___ ENTRIES SUPPLIED ___
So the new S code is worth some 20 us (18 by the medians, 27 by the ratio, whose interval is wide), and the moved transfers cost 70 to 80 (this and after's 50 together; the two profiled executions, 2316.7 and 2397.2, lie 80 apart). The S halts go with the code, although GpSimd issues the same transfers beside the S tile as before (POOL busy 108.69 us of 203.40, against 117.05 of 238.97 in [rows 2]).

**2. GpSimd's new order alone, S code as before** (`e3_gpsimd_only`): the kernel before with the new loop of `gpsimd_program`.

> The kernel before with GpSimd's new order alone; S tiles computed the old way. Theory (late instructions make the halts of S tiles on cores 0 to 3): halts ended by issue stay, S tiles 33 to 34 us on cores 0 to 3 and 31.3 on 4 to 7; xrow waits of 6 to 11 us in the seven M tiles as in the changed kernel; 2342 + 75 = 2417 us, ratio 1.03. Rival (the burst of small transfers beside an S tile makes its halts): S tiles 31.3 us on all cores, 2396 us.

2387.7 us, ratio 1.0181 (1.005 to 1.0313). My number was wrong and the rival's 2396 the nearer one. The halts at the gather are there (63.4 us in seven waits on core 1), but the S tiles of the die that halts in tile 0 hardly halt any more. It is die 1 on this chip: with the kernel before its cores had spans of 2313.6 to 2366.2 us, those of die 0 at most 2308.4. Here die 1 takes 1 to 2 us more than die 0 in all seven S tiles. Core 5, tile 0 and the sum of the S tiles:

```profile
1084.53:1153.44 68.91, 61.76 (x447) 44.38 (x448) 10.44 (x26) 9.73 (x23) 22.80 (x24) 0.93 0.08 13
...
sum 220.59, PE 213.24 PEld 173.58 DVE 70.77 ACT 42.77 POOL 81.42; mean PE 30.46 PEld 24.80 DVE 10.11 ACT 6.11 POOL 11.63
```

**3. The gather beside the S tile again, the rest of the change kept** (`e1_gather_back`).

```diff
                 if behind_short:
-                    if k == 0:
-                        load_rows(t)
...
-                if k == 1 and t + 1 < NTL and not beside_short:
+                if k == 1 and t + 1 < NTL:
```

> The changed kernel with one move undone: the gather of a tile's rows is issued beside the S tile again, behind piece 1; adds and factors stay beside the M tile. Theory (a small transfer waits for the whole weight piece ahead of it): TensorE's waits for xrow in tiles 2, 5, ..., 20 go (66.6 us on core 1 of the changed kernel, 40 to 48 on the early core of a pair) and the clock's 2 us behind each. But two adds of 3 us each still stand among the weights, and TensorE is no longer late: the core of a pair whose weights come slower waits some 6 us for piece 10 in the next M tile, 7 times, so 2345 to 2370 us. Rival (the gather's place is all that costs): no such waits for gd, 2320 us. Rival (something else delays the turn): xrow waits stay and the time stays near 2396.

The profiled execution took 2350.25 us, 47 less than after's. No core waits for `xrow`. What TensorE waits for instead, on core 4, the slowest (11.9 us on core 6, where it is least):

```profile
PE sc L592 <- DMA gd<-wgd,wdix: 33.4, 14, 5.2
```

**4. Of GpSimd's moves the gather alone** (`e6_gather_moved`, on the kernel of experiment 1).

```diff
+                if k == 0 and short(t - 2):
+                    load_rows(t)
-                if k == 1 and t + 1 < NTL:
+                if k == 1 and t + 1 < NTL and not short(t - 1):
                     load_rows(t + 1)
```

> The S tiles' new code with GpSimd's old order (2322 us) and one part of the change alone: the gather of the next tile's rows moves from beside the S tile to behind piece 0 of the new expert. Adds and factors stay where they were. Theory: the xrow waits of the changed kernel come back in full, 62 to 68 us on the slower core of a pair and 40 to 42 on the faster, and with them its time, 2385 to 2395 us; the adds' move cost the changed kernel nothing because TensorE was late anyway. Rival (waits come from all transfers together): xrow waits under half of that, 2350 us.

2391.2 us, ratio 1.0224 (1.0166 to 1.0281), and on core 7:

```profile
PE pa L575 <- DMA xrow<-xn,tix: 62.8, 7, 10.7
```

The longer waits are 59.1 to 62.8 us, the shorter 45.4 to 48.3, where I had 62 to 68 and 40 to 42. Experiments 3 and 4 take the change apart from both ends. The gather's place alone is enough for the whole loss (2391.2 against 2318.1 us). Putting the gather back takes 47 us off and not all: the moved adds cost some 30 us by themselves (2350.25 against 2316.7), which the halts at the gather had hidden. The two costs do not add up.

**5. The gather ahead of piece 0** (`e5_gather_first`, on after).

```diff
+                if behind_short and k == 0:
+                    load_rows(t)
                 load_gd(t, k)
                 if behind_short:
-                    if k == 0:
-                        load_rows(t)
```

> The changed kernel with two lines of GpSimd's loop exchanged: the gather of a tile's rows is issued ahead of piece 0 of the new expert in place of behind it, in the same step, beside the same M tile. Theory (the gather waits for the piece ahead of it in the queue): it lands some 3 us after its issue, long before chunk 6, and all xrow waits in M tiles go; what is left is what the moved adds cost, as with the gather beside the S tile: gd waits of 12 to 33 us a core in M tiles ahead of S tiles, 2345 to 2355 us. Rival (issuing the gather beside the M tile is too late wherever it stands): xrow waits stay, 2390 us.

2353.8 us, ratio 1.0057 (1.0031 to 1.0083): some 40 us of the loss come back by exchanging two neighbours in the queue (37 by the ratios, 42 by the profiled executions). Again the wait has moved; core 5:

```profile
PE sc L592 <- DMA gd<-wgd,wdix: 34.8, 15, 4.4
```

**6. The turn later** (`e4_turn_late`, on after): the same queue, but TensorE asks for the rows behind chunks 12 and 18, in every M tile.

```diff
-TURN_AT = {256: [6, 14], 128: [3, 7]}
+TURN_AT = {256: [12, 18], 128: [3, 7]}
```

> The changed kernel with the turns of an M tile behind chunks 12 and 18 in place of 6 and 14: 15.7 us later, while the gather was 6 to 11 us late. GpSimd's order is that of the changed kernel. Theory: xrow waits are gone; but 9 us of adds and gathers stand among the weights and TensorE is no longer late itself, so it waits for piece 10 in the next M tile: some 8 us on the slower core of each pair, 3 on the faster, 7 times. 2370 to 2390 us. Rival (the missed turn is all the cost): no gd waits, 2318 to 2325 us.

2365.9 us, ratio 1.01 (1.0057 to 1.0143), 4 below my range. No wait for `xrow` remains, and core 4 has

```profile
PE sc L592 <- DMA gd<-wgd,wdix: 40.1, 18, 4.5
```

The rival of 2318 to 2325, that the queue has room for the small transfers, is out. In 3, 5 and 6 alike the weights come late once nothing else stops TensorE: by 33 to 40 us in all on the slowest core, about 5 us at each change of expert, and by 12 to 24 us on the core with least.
___
» **TASK**:
Please repeat the material exactly as it appears above.

» **TASK OUTPUT**:
So the new S code is worth some 20 us (18 by the medians, 27 by the ratio, whose interval is wide), and the moved transfers cost 70 to 80 (this and after's 50 together; the two profiled executions, 2316.7 and 2397.2, lie 80 apart). The S halts go with the code, although GpSimd issues the same transfers beside the S tile as before (POOL busy 108.69 us of 203.40, against 117.05 of 238.97 in [rows 2]).

**2. GpSimd's new order alone, S code as before** (`e3_gpsimd_only`): the kernel before with the new loop of `gpsimd_program`.

> The kernel before with GpSimd's new order alone; S tiles computed the old way. Theory (late instructions make the halts of S tiles on cores 0 to 3): halts ended by issue stay, S tiles 33 to 34 us on cores 0 to 3 and 31.3 on 4 to 7; xrow waits of 6 to 11 us in the seven M tiles as in the changed kernel; 2342 + 75 = 2417 us, ratio 1.03. Rival (the burst of small transfers beside an S tile makes its halts): S tiles 31.3 us on all cores, 2396 us.

2387.7 us, ratio 1.0181 (1.005 to 1.0313). My number was wrong and the rival's 2396 the nearer one. The halts at the gather are there (63.4 us in seven waits on core 1), but the S tiles of the die that halts in tile 0 hardly halt any more. It is die 1 on this chip: with the kernel before its cores had spans of 2313.6 to 2366.2 us, those of die 0 at most 2308.4. Here die 1 takes 1 to 2 us more than die 0 in all seven S tiles. Core 5, tile 0 and the sum of the S tiles:

```profile
1084.53:1153.44 68.91, 61.76 (x447) 44.38 (x448) 10.44 (x26) 9.73 (x23) 22.80 (x24) 0.93 0.08 13
...
sum 220.59, PE 213.24 PEld 173.58 DVE 70.77 ACT 42.77 POOL 81.42; mean PE 30.46 PEld 24.80 DVE 10.11 ACT 6.11 POOL 11.63
```

**3. The gather beside the S tile again, the rest of the change kept** (`e1_gather_back`).

```diff
                 if behind_short:
-                    if k == 0:
-                        load_rows(t)
...
-                if k == 1 and t + 1 < NTL and not beside_short:
+                if k == 1 and t + 1 < NTL:
```

> The changed kernel with one move undone: the gather of a tile's rows is issued beside the S tile again, behind piece 1; adds and factors stay beside the M tile. Theory (a small transfer waits for the whole weight piece ahead of it): TensorE's waits for xrow in tiles 2, 5, ..., 20 go (66.6 us on core 1 of the changed kernel, 40 to 48 on the early core of a pair) and the clock's 2 us behind each. But two adds of 3 us each still stand among the weights, and TensorE is no longer late: the core of a pair whose weights come slower waits some 6 us for piece 10 in the next M tile, 7 times, so 2345 to 2370 us. Rival (the gather's place is all that costs): no such waits for gd, 2320 us. Rival (something else delays the turn): xrow waits stay and the time stays near 2396.

The profiled execution took 2350.25 us, 47 less than after's. No core waits for `xrow`. What TensorE waits for instead, on core 4, the slowest (11.9 us on core 6, where it is least):

```profile
PE sc L592 <- DMA gd<-wgd,wdix: 33.4, 14, 5.2
```

**4. Of GpSimd's moves the gather alone** (`e6_gather_moved`, on the kernel of experiment 1).

```diff
+                if k == 0 and short(t - 2):
+                    load_rows(t)
-                if k == 1 and t + 1 < NTL:
+                if k == 1 and t + 1 < NTL and not short(t - 1):
                     load_rows(t + 1)
```

> The S tiles' new code with GpSimd's old order (2322 us) and one part of the change alone: the gather of the next tile's rows moves from beside the S tile to behind piece 0 of the new expert. Adds and factors stay where they were. Theory: the xrow waits of the changed kernel come back in full, 62 to 68 us on the slower core of a pair and 40 to 42 on the faster, and with them its time, 2385 to 2395 us; the adds' move cost the changed kernel nothing because TensorE was late anyway. Rival (waits come from all transfers together): xrow waits under half of that, 2350 us.

2391.2 us, ratio 1.0224 (1.0166 to 1.0281), and on core 7:

```profile
PE pa L575 <- DMA xrow<-xn,tix: 62.8, 7, 10.7
```

The longer waits are 59.1 to 62.8 us, the shorter 45.4 to 48.3, where I had 62 to 68 and 40 to 42. Experiments 3 and 4 take the change apart from both ends. The gather's place alone is enough for the whole loss (2391.2 against 2318.1 us). Putting the gather back takes 47 us off and not all: the moved adds cost some 30 us by themselves (2350.25 against 2316.7), which the halts at the gather had hidden. The two costs do not add up.

**5. The gather ahead of piece 0** (`e5_gather_first`, on after).

```diff
+                if behind_short and k == 0:
+                    load_rows(t)
                 load_gd(t, k)
                 if behind_short:
-                    if k == 0:
-                        load_rows(t)
```

> The changed kernel with two lines of GpSimd's loop exchanged: the gather of a tile's rows is issued ahead of piece 0 of the new expert in place of behind it, in the same step, beside the same M tile. Theory (the gather waits for the piece ahead of it in the queue): it lands some 3 us after its issue, long before chunk 6, and all xrow waits in M tiles go; what is left is what the moved adds cost, as with the gather beside the S tile: gd waits of 12 to 33 us a core in M tiles ahead of S tiles, 2345 to 2355 us. Rival (issuing the gather beside the M tile is too late wherever it stands): xrow waits stay, 2390 us.

2353.8 us, ratio 1.0057 (1.0031 to 1.0083): some 40 us of the loss come back by exchanging two neighbours in the queue (37 by the ratios, 42 by the profiled executions). Again the wait has moved; core 5:

```profile
PE sc L592 <- DMA gd<-wgd,wdix: 34.8, 15, 4.4
```

**6. The turn later** (`e4_turn_late`, on after): the same queue, but TensorE asks for the rows behind chunks 12 and 18, in every M tile.

```diff
-TURN_AT = {256: [6, 14], 128: [3, 7]}
+TURN_AT = {256: [12, 18], 128: [3, 7]}
```

> The changed kernel with the turns of an M tile behind chunks 12 and 18 in place of 6 and 14: 15.7 us later, while the gather was 6 to 11 us late. GpSimd's order is that of the changed kernel. Theory: xrow waits are gone; but 9 us of adds and gathers stand among the weights and TensorE is no longer late itself, so it waits for piece 10 in the next M tile: some 8 us on the slower core of each pair, 3 on the faster, 7 times. 2370 to 2390 us. Rival (the missed turn is all the cost): no gd waits, 2318 to 2325 us.

2365.9 us, ratio 1.01 (1.0057 to 1.0143), 4 below my range. No wait for `xrow` remains, and core 4 has

```profile
PE sc L592 <- DMA gd<-wgd,wdix: 40.1, 18, 4.5
```

The rival of 2318 to 2325, that the queue has room for the small transfers, is out. In 3, 5 and 6 alike the weights come late once nothing else stops TensorE: by 33 to 40 us in all on the slowest core, about 5 us at each change of expert, and by 12 to 24 us on the core with least.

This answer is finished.